Can someone please pass on some advice about pitching in two games of a doubleheader? Specifically, if a pitcher throws 40 pitches in game 1 and then comes back less than an hour later in game 2 as the first reliever in teh first inning and throws about 40 more, is that bad?
Age group is 16 and pitcher has been playing varsity ball sicne February.
I can’t give you a good study to back this up, but what you are describing makes me nervous.
I do think it’s good that the cumulative pitch count isn’t that high, which is good.
I hope he was given enough time to warm up before each outing.
Chris - Thanks for the input. I will say this, the actual layoff between pitches thrown was only 44 minutes. The pitcher had his arm wrapped to keep warm and threw 10 pitches as a warm up before pitching in the second game. I specifically limited him to 80 pitches total.
I’ve never been a fan of having a pitcher throw in multiple games in one day either in a starting or relief role.
Most relief pitchers hate it when their managers warm them up to come into a game, then the starter gets out of the jam, goes out for another inning or two and then the reliever has to get warmeed up all over again.

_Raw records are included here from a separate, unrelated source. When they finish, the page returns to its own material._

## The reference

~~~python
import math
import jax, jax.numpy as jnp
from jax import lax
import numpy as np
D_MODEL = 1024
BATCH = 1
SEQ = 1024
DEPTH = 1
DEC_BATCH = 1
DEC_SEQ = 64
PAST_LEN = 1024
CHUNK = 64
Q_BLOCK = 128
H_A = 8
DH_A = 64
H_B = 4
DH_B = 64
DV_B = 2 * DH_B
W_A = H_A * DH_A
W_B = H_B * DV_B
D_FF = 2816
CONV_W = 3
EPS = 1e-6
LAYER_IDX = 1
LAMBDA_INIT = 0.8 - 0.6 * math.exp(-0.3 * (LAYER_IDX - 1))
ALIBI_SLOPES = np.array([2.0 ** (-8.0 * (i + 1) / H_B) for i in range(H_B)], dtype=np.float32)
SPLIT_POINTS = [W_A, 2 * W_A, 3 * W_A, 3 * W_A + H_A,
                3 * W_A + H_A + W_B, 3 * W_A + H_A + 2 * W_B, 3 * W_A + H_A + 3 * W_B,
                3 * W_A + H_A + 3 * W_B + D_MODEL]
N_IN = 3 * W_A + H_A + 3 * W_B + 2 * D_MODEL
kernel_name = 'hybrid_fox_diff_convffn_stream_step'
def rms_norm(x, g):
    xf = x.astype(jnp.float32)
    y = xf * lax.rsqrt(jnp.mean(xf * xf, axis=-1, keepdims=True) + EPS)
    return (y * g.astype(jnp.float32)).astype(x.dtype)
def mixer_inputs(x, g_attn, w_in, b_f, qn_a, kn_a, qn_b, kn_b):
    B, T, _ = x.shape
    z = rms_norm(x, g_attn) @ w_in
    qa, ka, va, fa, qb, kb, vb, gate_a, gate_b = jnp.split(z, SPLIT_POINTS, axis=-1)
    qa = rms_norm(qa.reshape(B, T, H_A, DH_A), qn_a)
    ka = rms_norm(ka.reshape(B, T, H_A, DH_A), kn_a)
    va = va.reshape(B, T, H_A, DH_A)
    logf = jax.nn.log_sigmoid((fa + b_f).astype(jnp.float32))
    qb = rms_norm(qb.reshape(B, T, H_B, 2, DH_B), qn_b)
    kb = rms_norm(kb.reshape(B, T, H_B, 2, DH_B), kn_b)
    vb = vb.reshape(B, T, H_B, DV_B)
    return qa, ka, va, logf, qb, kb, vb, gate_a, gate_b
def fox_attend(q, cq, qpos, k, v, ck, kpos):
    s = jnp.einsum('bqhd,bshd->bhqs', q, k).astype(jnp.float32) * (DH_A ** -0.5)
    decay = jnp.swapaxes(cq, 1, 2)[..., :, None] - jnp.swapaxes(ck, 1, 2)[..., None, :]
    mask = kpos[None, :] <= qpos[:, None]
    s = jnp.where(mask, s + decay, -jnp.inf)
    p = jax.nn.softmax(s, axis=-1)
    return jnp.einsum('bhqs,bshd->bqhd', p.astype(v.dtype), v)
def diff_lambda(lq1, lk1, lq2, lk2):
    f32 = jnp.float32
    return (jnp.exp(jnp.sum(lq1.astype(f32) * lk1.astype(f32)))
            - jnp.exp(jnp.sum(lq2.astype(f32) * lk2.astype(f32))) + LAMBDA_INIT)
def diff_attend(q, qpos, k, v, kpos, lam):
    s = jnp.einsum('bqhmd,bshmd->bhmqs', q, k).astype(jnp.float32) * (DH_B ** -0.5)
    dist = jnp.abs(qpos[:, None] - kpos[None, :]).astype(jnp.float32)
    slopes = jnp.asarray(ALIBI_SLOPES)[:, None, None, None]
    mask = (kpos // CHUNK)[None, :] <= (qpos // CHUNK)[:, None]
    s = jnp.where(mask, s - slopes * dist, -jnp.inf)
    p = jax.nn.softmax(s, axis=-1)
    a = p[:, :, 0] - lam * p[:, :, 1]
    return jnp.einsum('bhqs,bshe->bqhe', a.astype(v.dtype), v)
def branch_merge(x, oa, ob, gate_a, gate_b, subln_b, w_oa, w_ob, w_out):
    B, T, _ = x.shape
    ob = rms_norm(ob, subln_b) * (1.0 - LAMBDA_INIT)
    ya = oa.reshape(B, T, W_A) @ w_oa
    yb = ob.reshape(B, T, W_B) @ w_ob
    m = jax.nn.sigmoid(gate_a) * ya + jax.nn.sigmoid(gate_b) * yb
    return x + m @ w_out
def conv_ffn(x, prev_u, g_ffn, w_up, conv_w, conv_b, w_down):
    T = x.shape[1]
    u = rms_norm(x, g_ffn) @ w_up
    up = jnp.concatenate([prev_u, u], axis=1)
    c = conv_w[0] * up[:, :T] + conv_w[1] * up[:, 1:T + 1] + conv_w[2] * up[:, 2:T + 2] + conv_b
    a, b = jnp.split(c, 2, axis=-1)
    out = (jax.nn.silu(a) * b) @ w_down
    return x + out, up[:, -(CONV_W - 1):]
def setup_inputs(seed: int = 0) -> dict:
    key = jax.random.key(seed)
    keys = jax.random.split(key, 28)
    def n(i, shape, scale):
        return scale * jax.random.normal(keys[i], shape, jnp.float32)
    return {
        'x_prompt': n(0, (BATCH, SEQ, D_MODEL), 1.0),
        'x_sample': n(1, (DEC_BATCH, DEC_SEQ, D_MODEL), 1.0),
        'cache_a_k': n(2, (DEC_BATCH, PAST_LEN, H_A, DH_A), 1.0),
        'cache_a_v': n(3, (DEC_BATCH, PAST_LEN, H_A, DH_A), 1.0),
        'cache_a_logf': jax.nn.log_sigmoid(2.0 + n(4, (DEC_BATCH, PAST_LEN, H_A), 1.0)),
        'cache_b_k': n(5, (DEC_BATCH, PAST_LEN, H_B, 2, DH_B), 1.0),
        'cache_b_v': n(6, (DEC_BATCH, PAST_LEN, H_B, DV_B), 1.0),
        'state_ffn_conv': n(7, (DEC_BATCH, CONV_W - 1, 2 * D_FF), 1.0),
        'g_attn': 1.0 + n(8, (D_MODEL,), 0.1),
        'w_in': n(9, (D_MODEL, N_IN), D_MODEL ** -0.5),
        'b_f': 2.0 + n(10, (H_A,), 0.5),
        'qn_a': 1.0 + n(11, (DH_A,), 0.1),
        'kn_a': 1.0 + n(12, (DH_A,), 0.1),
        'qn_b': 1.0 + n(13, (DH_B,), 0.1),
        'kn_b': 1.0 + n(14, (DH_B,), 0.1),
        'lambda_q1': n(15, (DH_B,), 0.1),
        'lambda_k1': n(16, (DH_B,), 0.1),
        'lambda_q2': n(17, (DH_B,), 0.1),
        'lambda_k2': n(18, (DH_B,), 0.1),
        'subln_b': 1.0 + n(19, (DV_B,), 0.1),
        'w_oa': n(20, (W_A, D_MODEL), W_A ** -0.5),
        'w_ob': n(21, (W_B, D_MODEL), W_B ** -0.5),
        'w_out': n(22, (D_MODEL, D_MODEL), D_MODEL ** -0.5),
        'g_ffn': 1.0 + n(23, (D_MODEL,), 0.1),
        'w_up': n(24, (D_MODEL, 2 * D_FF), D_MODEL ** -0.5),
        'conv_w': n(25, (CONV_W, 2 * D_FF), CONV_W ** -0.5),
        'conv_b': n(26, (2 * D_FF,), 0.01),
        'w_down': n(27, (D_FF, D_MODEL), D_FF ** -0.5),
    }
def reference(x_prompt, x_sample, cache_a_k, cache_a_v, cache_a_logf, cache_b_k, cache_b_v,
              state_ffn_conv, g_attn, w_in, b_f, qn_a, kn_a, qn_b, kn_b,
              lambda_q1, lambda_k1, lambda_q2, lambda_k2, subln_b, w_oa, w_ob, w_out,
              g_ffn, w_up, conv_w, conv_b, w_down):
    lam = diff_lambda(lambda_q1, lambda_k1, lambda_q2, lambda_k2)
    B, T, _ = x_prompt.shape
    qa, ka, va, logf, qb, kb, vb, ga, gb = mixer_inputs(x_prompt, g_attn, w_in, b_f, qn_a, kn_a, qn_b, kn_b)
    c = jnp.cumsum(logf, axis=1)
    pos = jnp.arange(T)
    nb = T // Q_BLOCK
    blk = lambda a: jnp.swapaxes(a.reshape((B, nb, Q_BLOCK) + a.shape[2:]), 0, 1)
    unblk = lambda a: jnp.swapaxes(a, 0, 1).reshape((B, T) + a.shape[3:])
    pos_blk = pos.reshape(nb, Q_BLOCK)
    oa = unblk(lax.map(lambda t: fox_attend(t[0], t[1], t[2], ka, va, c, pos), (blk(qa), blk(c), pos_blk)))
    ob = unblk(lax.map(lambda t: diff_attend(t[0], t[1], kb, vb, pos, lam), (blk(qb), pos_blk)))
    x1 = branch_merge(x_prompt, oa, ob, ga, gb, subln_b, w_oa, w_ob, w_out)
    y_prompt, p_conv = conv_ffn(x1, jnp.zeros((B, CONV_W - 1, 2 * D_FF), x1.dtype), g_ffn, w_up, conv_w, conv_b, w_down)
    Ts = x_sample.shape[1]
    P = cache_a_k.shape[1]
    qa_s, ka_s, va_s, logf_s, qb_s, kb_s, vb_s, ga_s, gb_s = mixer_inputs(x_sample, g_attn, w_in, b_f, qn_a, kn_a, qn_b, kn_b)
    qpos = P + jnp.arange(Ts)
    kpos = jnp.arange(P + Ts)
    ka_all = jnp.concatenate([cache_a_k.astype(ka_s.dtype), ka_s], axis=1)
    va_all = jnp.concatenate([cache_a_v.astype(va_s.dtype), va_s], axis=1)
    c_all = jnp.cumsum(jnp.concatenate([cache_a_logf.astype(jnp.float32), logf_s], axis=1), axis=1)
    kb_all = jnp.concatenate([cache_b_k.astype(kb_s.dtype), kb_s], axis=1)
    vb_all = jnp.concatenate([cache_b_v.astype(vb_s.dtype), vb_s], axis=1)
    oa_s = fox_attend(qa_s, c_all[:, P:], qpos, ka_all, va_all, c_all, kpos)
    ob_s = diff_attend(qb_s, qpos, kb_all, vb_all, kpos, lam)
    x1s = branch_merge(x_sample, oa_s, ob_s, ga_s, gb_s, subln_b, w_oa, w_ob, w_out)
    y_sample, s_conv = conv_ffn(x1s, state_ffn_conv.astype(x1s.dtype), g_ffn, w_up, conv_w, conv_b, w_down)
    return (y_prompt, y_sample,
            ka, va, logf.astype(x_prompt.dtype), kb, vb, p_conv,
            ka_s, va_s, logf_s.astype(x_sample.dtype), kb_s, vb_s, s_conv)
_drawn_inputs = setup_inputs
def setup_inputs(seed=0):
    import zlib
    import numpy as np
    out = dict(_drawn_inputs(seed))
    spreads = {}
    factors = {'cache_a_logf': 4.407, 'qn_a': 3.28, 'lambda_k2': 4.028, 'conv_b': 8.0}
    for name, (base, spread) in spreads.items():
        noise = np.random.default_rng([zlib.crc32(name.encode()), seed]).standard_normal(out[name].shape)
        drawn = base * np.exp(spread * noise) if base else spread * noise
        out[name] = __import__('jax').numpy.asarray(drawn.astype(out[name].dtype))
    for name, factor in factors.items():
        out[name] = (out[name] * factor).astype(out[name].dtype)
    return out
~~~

From personal experience, I was brought into an MSBL 35+ World Series pool play game in a relief role two years ago and pitched 4 2/3 innings to get the win. We had a 90 minute gap between the end of that game and the start of the second game of our double header that day. I started the second game and went 4 1/3 before running out of gas. My arm was tired and lethargic the second game and my recovery time was easily triple what it normally was. I was 48 years old at the time.
I would strongly recommend not doing this with younger players whose arms are not fully mature. ( ie-growth plates fully closed).
I agree with tfree. Don’t make a habit of it.
I remember a long time ago when the Yankees had two pitchers who could do just that—Joe Page, who probably ushered in the era of the closer, and Allie Reynolds, who doubled as a starter and a reliever. Well, they could do it, because both of them had rubber arms. But nowadays…I wouldn’t recommend that.